_Your assignment_
Begin at the line containing "mm = pe.matmul(last_out_ps[t], h_t[k][:, c, t" in the data below and go on through the line containing "mm.then_inc(last_out_in_ps, 1)", repeating each line exactly; include both ends and no other line.

_Dataset excerpts_
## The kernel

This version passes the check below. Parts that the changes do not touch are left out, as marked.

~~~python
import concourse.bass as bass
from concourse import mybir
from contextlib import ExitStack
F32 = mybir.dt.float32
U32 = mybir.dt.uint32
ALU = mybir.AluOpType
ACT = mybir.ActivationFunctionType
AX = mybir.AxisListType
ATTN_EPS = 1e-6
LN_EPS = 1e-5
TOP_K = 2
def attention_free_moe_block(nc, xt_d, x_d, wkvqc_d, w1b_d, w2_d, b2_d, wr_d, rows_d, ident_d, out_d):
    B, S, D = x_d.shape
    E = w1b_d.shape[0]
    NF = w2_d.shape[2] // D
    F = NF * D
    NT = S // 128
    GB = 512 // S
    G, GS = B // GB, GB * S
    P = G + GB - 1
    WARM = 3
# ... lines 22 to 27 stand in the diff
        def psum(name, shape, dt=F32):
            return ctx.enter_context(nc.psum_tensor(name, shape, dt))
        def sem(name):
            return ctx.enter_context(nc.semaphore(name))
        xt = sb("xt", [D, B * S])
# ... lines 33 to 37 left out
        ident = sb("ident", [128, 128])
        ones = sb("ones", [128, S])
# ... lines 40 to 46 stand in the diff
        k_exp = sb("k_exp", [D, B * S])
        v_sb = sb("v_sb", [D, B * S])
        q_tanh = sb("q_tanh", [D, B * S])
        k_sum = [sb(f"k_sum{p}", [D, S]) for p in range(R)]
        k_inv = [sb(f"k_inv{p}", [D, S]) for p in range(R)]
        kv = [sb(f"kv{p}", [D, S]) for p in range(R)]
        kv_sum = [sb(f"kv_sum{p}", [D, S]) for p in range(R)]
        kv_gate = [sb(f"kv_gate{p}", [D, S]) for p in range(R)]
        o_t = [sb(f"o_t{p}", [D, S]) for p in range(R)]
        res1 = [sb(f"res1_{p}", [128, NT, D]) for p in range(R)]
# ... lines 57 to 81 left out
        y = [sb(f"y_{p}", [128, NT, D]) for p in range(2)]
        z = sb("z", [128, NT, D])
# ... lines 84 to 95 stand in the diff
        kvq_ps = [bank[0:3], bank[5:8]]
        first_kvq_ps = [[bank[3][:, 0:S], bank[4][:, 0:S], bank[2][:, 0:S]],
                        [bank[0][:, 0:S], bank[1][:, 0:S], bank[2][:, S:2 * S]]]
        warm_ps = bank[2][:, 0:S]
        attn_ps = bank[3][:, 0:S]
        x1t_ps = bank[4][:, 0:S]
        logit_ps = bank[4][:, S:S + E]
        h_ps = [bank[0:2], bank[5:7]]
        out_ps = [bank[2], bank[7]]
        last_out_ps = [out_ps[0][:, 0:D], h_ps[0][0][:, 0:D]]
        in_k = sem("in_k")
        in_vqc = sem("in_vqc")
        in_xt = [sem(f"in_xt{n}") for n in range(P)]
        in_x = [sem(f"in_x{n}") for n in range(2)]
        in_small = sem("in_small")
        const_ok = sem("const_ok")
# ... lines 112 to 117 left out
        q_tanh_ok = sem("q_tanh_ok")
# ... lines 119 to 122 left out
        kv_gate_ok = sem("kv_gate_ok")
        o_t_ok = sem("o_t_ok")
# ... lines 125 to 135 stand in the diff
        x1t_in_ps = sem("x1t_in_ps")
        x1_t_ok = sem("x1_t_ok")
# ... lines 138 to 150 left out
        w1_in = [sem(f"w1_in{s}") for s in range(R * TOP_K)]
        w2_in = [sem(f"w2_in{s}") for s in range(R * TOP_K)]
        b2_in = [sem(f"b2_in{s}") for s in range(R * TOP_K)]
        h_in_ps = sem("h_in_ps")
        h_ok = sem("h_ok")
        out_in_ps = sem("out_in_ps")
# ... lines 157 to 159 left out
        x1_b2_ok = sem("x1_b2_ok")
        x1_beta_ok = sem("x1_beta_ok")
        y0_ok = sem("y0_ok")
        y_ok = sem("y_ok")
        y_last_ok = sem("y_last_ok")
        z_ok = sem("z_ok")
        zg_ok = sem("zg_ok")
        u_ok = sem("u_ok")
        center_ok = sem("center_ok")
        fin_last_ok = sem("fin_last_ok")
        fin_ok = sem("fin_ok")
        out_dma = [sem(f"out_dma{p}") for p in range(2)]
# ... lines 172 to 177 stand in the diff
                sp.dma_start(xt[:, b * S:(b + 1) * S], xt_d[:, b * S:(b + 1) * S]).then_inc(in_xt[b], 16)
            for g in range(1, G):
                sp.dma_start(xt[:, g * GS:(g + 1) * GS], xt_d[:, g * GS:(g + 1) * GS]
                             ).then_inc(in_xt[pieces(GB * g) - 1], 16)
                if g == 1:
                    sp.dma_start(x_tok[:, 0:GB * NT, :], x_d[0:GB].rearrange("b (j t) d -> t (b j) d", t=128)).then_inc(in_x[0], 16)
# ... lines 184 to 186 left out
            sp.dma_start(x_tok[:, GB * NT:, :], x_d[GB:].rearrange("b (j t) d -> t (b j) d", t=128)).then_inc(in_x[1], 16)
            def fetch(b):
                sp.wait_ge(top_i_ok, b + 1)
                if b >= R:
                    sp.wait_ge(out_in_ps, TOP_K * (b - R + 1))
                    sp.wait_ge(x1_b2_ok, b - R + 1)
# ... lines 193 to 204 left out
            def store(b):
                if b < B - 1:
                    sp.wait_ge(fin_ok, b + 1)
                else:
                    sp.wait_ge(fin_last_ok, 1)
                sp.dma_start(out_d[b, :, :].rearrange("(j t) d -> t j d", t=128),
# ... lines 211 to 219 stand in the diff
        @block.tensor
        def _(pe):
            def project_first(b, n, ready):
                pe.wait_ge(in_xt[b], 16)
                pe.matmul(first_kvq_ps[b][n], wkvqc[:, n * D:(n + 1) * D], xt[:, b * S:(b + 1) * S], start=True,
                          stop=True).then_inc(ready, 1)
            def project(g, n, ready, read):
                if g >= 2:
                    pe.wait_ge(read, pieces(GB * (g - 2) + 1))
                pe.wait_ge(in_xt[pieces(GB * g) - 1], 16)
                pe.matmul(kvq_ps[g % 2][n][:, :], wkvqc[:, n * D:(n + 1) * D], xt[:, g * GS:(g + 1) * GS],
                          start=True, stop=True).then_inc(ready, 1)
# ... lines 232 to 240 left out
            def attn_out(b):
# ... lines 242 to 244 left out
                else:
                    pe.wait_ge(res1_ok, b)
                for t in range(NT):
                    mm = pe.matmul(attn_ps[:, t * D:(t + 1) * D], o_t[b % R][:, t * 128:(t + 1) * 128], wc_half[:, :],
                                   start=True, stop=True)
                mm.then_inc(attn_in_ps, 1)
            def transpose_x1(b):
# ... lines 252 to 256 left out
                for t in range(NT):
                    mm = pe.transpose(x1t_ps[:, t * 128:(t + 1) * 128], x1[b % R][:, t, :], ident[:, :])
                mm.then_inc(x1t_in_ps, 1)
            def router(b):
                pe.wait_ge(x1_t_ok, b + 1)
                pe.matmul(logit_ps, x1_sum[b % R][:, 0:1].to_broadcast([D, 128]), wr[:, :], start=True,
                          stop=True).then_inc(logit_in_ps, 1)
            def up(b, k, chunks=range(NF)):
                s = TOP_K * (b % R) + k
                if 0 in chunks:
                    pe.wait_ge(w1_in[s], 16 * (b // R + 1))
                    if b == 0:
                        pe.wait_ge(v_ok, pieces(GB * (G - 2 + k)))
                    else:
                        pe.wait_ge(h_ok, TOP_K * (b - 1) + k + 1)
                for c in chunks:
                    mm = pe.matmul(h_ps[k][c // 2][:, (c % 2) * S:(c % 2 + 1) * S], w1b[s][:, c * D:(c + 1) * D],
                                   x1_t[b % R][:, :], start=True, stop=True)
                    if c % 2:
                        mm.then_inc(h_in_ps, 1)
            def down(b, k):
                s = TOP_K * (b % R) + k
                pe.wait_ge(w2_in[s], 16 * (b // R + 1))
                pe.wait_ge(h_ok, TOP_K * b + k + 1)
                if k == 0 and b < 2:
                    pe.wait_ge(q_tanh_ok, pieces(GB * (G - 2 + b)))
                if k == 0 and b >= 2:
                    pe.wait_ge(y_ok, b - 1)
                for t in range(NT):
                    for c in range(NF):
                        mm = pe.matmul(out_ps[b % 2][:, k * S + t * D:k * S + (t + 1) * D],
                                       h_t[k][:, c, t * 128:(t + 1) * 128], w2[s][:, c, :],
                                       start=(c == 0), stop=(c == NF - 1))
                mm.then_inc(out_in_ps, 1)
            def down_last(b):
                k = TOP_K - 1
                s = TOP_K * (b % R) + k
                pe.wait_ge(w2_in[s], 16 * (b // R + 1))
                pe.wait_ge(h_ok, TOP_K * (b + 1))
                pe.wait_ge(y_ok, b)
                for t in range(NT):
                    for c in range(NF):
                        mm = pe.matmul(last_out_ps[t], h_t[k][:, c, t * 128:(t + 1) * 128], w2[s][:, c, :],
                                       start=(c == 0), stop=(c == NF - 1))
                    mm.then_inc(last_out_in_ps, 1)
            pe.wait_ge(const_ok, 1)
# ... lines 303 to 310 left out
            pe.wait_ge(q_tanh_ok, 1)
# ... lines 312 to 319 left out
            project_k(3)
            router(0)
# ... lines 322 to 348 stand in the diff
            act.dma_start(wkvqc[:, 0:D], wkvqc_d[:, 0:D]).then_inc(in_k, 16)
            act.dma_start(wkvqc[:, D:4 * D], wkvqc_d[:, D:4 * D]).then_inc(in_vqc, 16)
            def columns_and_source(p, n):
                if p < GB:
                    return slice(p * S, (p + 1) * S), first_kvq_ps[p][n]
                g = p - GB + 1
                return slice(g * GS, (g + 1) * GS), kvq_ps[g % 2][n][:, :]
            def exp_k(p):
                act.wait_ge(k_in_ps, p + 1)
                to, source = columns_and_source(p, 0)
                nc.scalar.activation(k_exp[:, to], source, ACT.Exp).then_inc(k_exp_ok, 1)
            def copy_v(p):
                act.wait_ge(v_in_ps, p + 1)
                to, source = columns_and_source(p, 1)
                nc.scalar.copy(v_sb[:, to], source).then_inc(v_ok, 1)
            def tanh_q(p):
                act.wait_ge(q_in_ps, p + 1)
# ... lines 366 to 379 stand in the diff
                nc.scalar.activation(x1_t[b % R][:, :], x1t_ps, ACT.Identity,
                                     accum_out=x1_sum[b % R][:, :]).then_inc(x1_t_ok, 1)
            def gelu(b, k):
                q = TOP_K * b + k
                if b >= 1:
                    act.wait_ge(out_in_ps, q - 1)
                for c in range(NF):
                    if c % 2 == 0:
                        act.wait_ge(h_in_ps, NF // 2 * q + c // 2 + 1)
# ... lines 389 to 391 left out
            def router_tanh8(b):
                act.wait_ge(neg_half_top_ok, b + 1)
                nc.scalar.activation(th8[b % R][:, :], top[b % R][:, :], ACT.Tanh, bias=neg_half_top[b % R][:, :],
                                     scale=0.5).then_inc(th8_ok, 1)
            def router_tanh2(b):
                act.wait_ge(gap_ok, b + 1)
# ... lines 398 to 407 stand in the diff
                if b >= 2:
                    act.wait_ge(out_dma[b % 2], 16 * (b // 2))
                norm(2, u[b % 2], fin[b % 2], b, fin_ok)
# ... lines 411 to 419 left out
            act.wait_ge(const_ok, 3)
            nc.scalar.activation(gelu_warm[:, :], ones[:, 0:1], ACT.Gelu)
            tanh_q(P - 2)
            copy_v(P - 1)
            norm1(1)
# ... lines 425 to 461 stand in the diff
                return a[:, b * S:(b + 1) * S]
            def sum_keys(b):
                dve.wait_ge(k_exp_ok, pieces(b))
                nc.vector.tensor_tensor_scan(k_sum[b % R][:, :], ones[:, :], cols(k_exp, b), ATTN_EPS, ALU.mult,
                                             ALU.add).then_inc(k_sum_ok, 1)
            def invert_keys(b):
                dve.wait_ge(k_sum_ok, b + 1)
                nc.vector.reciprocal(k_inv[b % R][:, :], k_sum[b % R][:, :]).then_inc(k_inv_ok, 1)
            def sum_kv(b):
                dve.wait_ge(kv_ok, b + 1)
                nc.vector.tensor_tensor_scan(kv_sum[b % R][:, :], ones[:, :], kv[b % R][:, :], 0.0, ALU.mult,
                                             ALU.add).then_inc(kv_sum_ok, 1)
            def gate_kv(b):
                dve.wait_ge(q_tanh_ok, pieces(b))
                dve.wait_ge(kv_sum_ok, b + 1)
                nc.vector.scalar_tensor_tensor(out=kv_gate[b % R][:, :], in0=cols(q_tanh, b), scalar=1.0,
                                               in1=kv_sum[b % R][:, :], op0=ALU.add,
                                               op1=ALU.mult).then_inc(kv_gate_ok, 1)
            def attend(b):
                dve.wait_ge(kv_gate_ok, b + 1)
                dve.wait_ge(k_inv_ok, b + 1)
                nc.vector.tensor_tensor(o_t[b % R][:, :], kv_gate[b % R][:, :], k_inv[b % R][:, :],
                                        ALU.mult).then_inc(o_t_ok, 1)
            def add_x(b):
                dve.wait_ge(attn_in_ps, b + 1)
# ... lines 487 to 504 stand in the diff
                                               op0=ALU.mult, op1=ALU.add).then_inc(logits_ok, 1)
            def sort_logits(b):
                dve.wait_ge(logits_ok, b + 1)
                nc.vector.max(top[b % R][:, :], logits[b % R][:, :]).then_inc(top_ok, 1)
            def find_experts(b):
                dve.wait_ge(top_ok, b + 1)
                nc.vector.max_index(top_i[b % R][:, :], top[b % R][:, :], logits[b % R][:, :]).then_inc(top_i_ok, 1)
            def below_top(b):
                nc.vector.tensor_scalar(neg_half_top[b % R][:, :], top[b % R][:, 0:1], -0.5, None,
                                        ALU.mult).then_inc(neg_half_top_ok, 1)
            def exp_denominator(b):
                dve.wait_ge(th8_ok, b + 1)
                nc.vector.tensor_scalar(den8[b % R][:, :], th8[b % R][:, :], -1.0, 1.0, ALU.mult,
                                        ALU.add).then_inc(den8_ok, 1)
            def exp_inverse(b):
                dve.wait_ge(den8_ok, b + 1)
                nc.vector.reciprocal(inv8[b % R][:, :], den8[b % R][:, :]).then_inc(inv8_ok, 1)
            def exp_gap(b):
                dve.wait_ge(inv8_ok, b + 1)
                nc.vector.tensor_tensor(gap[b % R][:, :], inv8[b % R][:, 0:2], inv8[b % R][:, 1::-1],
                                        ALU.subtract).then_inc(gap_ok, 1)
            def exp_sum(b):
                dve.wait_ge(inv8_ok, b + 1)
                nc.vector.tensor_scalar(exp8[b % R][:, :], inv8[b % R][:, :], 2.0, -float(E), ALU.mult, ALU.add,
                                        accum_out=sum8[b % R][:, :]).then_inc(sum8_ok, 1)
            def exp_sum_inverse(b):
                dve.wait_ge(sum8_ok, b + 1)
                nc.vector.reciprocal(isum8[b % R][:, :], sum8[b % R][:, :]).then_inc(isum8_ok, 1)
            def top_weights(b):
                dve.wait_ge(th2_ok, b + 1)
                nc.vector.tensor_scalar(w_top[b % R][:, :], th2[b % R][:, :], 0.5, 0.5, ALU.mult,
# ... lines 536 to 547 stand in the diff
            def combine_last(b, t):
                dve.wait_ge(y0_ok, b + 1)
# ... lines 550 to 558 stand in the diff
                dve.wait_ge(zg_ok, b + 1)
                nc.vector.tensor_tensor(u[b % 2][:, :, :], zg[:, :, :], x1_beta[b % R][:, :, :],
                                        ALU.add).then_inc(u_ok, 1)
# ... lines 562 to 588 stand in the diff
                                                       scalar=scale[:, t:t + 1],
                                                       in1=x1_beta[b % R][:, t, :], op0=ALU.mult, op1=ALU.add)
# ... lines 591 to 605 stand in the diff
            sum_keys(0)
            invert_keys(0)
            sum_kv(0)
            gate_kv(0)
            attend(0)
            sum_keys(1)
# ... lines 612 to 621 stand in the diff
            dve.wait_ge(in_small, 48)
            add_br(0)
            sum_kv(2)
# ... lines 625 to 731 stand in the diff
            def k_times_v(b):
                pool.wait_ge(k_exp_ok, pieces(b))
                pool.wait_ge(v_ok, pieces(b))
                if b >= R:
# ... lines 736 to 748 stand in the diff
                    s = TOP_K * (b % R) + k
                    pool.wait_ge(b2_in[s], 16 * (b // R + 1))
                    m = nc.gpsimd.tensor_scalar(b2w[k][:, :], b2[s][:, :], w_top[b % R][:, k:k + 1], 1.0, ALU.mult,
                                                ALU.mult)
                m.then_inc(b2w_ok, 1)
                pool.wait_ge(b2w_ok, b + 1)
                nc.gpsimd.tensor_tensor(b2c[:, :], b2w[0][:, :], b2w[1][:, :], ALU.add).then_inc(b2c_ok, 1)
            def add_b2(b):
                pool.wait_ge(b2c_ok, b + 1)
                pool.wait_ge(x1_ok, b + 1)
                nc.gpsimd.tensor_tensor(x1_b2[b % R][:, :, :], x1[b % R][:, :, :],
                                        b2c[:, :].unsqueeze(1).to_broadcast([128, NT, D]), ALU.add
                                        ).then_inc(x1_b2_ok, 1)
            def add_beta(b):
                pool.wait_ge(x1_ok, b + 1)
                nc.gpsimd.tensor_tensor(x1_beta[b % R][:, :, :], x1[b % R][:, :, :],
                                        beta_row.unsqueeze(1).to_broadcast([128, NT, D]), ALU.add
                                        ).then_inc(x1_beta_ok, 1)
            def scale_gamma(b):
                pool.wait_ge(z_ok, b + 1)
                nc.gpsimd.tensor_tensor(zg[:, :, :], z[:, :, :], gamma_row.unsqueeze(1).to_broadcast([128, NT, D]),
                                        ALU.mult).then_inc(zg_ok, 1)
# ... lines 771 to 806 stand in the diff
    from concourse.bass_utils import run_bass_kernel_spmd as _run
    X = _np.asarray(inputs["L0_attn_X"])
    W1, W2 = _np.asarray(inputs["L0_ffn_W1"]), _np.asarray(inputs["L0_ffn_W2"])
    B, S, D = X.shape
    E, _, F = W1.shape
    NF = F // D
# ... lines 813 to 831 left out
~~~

_Task response_
                        mm = pe.matmul(last_out_ps[t], h_t[k][:, c, t * 128:(t + 1) * 128], w2[s][:, c, :],
                                       start=(c == 0), stop=(c == NF - 1))
                    mm.then_inc(last_out_in_ps, 1)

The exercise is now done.